The effectiveness of training exposures is not always mediated only by physiological means, and psychosocial factors often play a role. Take, for instance, a rugby player recovering from a shoulder injury. If they are well-integrated into their team environment—engaging in tactical discussions, supporting teammates, and feeling valued—they will likely remain motivated and engaged with their rehabilitation program. Conversely, an athlete who feels isolated due to injury may struggle with adherence and experience slower progress. This means that sports injury professionals should consider a holistic approach to rehabilitation, incorporating strategies that go beyond simple load progression.
Communication with coaches, understanding athlete well-being, and fostering an environment that supports psychological recovery can be just as crucial as prescribing the right exercises.
One of the foremost challenges for any rehabilitation professional is adherence to the prescribed training plan. There is often a discrepancy between prescription and what the injured athlete actually does. Researchers from Keele University in the UK aimed to address this problem by designing the Adherence to Exercise for Musculoskeletal Pain Tool (ATEMPT)(3).

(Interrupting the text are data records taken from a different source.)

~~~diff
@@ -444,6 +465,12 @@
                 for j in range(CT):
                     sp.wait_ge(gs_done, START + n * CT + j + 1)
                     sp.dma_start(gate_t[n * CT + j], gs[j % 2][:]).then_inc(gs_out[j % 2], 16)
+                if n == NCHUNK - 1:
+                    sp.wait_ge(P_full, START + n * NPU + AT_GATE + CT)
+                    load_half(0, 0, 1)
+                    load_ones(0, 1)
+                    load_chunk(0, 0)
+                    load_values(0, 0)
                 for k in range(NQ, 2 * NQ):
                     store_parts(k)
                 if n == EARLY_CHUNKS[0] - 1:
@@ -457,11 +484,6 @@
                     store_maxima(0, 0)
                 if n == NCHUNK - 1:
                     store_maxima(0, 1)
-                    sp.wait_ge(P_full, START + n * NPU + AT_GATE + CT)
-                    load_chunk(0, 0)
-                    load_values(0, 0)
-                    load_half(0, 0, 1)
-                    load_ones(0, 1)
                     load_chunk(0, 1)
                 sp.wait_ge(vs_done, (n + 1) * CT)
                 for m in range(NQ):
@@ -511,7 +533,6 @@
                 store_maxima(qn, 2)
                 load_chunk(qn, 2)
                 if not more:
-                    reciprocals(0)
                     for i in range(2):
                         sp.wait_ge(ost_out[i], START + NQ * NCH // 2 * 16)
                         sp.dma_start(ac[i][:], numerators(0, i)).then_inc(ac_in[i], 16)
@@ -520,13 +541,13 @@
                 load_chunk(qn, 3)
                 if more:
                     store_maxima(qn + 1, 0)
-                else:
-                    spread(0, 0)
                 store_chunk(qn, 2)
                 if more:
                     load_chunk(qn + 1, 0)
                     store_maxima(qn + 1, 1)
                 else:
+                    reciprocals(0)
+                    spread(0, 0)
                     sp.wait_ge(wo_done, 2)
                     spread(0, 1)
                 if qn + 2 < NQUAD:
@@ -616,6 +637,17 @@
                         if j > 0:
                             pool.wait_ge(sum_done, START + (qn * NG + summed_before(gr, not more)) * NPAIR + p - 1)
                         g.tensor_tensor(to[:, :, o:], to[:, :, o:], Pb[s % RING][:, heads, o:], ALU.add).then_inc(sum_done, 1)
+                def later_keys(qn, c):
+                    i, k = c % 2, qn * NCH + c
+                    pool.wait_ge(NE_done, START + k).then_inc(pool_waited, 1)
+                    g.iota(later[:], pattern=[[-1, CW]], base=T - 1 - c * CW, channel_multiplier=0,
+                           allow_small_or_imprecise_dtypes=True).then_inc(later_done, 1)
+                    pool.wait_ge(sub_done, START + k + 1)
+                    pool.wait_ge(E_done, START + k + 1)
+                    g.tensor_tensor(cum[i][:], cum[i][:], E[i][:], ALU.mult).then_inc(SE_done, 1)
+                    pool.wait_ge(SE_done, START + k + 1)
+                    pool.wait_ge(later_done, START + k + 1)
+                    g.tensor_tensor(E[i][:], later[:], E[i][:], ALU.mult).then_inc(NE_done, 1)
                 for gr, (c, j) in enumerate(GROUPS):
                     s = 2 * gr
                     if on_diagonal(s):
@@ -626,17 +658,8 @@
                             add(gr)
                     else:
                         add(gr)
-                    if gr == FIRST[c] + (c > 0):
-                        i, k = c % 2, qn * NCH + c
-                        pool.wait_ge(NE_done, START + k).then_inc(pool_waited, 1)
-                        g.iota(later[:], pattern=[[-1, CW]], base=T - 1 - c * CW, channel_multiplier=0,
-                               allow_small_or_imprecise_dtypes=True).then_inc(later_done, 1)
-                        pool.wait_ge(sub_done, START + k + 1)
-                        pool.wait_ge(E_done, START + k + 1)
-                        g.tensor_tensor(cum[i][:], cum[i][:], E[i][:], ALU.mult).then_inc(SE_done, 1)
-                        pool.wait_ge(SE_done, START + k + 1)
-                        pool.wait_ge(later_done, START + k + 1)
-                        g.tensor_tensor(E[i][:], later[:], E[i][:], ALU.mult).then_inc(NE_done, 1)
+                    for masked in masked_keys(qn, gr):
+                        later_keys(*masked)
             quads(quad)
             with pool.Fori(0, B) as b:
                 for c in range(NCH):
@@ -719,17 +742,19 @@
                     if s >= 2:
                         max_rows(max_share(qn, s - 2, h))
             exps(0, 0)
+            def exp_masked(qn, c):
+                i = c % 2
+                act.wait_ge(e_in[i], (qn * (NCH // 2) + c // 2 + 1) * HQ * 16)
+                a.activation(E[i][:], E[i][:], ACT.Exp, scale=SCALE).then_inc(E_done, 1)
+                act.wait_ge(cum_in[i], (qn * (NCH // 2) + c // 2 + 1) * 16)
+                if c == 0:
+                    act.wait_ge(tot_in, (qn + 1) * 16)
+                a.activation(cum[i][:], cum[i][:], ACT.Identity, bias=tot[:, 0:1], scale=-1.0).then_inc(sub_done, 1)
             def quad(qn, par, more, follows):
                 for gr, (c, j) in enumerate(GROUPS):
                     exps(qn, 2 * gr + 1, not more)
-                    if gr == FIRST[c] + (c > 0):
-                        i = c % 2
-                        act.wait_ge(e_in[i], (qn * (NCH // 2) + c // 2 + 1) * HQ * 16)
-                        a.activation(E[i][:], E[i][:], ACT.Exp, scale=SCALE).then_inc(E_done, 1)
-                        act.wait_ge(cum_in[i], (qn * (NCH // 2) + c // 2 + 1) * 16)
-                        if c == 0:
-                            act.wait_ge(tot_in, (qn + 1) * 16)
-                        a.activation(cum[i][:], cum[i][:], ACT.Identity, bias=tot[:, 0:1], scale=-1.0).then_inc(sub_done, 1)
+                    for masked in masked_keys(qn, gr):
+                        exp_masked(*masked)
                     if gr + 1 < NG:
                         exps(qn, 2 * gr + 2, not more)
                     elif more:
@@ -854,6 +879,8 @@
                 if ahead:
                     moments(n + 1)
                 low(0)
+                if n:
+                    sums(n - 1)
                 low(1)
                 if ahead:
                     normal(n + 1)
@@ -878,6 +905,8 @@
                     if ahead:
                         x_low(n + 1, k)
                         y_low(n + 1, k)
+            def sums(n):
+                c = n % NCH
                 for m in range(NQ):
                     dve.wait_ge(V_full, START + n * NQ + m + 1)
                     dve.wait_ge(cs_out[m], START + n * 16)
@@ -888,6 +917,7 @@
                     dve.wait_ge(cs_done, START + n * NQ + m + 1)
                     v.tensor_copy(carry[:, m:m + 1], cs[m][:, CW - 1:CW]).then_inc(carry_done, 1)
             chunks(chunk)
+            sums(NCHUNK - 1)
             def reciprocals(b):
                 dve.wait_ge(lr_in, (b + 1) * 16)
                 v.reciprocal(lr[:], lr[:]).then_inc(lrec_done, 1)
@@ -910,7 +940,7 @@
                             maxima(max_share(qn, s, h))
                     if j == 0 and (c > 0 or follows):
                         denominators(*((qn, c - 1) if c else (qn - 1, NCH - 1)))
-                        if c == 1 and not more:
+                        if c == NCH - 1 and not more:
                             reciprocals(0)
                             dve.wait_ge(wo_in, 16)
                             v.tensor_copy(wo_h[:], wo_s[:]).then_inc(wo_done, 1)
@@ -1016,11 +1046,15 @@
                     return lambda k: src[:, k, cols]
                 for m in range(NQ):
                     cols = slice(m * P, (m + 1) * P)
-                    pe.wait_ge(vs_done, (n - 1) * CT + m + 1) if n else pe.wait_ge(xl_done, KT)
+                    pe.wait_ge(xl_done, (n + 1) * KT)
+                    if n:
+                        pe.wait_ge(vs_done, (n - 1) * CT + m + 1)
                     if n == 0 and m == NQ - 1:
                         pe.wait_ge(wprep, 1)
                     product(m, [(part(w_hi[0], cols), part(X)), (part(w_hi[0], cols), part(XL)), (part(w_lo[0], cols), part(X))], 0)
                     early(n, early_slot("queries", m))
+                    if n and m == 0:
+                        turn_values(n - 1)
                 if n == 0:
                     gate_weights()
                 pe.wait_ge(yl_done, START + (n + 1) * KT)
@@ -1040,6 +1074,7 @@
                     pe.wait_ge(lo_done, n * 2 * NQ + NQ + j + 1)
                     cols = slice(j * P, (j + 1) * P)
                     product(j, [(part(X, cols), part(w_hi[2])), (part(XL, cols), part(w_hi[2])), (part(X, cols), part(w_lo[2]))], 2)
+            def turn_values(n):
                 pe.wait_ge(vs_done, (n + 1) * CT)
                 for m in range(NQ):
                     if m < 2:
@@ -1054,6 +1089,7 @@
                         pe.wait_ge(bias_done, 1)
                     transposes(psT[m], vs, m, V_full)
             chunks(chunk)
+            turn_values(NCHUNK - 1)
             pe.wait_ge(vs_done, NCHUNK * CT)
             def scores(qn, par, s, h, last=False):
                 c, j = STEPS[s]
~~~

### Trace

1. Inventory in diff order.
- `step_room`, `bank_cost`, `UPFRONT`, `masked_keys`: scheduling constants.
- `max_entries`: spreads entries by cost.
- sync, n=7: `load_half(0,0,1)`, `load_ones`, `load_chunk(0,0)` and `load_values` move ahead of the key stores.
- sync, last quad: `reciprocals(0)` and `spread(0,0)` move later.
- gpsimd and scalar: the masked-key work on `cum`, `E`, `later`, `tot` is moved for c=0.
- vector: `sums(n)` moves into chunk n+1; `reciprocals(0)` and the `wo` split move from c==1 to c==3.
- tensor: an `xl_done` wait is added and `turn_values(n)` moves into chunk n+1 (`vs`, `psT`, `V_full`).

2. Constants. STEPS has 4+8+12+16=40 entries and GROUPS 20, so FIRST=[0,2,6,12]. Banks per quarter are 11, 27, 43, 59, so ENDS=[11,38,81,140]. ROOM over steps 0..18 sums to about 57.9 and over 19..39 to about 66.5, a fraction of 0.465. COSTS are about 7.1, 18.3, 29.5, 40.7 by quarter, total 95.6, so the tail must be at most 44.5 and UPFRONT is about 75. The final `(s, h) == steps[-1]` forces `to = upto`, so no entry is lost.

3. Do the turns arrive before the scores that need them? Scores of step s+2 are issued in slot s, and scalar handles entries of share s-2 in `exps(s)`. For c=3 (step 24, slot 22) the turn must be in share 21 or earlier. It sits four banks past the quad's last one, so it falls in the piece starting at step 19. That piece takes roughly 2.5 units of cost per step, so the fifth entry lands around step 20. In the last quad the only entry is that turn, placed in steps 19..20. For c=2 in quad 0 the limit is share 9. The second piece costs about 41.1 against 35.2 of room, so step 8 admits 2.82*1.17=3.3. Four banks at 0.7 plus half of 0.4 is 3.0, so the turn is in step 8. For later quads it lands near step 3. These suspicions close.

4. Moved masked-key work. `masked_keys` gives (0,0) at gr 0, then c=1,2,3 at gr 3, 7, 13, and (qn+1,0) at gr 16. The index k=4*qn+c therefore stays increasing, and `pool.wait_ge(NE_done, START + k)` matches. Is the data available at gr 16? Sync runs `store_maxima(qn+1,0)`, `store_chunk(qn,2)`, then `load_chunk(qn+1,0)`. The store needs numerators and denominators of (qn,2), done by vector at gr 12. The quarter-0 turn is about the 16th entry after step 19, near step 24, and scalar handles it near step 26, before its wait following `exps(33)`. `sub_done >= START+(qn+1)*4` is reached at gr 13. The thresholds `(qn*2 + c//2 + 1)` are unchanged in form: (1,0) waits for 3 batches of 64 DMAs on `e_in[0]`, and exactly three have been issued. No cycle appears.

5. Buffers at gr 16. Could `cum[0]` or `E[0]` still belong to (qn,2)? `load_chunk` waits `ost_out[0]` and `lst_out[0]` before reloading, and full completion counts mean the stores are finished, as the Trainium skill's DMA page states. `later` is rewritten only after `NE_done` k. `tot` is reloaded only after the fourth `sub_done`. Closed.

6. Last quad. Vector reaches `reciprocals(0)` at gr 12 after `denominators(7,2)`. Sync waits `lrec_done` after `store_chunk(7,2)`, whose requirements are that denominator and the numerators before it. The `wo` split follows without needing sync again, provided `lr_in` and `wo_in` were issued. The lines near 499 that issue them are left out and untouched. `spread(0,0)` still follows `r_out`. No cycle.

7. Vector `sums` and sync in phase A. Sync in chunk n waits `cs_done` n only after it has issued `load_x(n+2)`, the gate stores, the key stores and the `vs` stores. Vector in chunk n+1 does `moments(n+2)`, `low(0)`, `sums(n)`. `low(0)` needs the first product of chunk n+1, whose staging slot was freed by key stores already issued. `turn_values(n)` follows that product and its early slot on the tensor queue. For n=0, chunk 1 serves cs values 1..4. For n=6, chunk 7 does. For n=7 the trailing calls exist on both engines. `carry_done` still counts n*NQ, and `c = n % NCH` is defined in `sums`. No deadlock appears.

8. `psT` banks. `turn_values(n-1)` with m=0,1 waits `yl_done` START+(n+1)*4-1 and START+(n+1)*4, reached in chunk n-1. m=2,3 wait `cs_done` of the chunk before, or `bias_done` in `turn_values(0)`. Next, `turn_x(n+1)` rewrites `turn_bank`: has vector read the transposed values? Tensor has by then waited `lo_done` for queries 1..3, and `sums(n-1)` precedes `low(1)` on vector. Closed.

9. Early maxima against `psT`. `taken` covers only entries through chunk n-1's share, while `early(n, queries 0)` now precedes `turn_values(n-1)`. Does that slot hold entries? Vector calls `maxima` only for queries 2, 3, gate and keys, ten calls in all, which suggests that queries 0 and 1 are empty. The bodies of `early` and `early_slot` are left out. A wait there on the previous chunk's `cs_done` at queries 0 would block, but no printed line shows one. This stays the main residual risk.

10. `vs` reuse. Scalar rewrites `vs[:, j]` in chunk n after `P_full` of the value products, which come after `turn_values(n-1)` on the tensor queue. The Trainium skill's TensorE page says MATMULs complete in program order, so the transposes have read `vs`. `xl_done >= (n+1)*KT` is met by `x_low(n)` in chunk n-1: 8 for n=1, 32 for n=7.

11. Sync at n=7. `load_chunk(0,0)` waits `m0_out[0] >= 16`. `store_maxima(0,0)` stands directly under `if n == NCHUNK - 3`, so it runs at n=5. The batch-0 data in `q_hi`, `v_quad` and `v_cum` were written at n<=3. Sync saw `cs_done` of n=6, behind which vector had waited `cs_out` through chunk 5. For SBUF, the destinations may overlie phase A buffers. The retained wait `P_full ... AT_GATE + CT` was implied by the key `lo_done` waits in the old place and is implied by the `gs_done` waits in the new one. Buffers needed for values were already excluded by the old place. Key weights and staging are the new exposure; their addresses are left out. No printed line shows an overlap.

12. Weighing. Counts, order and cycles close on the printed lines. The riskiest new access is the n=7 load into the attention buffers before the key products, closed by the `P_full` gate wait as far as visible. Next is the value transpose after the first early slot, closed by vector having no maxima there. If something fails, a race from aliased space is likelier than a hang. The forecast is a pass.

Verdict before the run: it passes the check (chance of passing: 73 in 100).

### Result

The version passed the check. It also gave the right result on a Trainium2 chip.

The tool provides a structured way to measure an athlete’s rehabilitation adherence. In the context of training load theory, adherence can be viewed as a measure of actual training dose, since an athlete who does not complete their exercises as prescribed is not receiving the intended training stimulus. Furthermore, adherence is likely influenced by many of the same factors that coaches recognize as affecting adaptation—motivation, social support, and athlete-coach relationships. By tracking adherence through the 6-item Adherence To Exercise for Musculoskeletal Pain Tool (ATEMPT) tool, practitioners can identify potential barriers to rehabilitation success and adjust interventions accordingly. This could involve modifying the training program to improve engagement, addressing psychological challenges, or increasing support structures around the athlete (see figure 4).
A key takeaway is that non-adherence does not necessarily reflect laziness or lack of commitment. It may instead indicate a poorly designed rehabilitation program that does not align with the athlete’s psychological and physical needs. Practitioners working with an injured marathon runner, for instance, may find that the athlete struggles with gym-based exercises due to a preference for endurance-based movement. Adjusting the program could ensure that the exercise exposure comes closer to the dose that the rehabilitation professional is hoping to deliver through the training program.
“Simply exposing an athlete to a training load does not guarantee improvement…”
For rehabilitation practitioners, understanding training load requires more than just tracking volume and intensity. It involves ensuring that training exposure leads to a meaningful physiological dose, recognizing that various factors influence training adaptation, and using tools like the ATEMPT to assess adherence.
By integrating these insights into practice, professionals can optimize rehabilitation protocols, improve athlete outcomes, and enhance the likelihood of a successful return to sport. Ultimately, training load management in rehabilitation is both an art and a science. It requires not only careful data tracking but also a deep understanding of the athlete’s individual context, motivations, and the broader social environment in which they are recovering.
As a final thought, sports injury professionals should ask themselves: Am I simply prescribing exercises, or am I designing a rehabilitation experience that maximizes adherence and adaptation? The answer to that question could be the difference between an athlete making a full recovery or struggling with recurrent injuries.
1. Sports Med. 2023 Sep;53(9):1667-1679.
2. Sports Med. 2023 Dec;53(12):2505-2512. 2023 Aug 8.
3. Br J Sports Med. 2024 Jan 3;58(2):73-80.